She looked at him with a terrified air, and said, "And supposing that I had committed some abominable crime—what then?"

"What then? I should protect you, fold you to my arms, and help to soften your bitter remorse into sweet repentance. I would share your agony and delight in doing so. Whatever this secret is, it would but deepen the sympathy between us. Oh, Mary! Love can cure every wound."

"Oh, mercy!" she cried in tones of anguish. "Dr. Duncan! Dr. Duncan! do not talk to me like this. I shall go mad if you do. I tell you again I can never know love—never! never! I am the most miserable creature on earth, and I cannot tell you why."

He seized her arm in his passion, and said in a voice fierce and tremulous: "Mary! Mary! this is all wrong. You are throwing away your whole life's happiness for an utterly false idea. Oh, my sweet love, tell me all! tell me all! I repeat from my heart, that nothing you could possibly disclose can lessen my affection. Put the idea altogether out of your mind that whatever you tell me can make any difference. Mary! were you the lowest of creatures, I would love you all the more. It would be all the sweeter to know that I had saved you. Whatever you are, I am your lover, your slave. Ah, Mary! with such a love as ours will be, we will be the happiest of people. In spite of anything that has been, you will be all the world to me until death, Mary!—until death."

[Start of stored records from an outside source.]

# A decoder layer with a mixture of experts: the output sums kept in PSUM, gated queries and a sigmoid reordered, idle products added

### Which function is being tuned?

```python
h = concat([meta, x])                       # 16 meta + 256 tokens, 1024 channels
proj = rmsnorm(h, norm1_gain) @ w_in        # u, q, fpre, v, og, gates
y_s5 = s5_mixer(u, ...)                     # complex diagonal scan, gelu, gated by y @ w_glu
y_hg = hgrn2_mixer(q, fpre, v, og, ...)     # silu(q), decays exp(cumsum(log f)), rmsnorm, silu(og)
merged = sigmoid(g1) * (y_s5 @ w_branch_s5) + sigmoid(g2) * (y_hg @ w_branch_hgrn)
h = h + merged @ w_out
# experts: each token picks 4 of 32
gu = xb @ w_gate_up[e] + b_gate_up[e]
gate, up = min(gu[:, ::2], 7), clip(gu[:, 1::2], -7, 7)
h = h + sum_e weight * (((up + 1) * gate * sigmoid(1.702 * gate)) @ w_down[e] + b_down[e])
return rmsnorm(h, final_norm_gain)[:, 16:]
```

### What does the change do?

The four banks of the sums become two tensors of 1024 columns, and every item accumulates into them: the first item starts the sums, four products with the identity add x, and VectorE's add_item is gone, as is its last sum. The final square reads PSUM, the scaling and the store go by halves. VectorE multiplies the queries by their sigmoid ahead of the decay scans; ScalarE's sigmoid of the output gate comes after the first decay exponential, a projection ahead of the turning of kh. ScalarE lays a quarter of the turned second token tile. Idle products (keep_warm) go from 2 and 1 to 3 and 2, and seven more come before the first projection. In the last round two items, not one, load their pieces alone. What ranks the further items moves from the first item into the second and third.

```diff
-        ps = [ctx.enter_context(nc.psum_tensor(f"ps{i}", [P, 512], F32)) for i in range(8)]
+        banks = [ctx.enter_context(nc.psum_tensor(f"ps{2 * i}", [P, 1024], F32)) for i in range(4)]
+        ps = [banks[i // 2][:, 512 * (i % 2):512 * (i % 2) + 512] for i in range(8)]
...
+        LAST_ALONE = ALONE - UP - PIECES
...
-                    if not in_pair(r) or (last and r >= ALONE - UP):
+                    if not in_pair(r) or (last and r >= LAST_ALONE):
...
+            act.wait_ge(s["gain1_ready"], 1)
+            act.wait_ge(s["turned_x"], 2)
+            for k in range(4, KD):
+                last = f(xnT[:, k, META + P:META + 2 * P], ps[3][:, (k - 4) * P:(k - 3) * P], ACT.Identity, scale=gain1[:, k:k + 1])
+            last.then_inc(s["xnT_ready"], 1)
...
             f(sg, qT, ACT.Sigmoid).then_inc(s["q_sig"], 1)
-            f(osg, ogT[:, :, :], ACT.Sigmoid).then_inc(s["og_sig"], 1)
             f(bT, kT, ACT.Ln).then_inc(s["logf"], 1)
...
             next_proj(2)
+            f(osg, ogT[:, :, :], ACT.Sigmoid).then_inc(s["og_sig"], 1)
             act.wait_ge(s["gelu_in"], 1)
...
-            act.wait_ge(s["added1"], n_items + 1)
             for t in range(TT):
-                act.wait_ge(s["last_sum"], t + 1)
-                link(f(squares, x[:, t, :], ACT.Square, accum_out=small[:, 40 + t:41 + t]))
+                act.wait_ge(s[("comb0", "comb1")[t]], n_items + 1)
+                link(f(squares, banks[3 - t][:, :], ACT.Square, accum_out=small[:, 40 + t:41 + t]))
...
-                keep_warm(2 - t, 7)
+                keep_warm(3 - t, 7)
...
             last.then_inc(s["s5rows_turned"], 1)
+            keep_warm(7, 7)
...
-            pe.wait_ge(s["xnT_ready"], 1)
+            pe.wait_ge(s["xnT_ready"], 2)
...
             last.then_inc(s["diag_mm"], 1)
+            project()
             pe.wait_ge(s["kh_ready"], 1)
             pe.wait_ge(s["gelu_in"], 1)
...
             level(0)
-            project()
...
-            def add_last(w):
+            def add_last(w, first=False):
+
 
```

The man had made the girl's heart thrill responsive to his own great passion, and she could conceal this no longer. "Oh, spare me! spare me!" she whispered.

"Then you do love me," he exclaimed.

She closed her eyes as she spoke in a dreamy voice. "Oh, spare me! this will kill me. Oh, my love! for I do love you—as I can scarcely believe woman ever loved man before—you don't know what you ask."

He folded her in his arms and kissed her lips, but she turned from him, and rising from the seat stood before him very pale, and trembling, while the secret thoughts of her heart, that she would fain have hidden for ever, but could not in that weak moment conceal, were revealed to him in her passionate words. "Yes, I love you! I will die soon, so it cannot matter much that I tell you this. I love you! but this must be the last time I see you. We two cannot love each other—oh, that I could tell you: and then be clasped in your arms and die there straightaway—die in your arms dear!—for I cannot tell you and live. Oh, how delicious it would be—oh, my love!" she clenched her fists and looked up to the skies—"do not raise these visions of Paradise to me—only to madden me with the contrast between them and what must be—glimpses of Heaven through the black clouds of Hell."

She paused and began to weep.

Her lover stood by her with both her hands in his.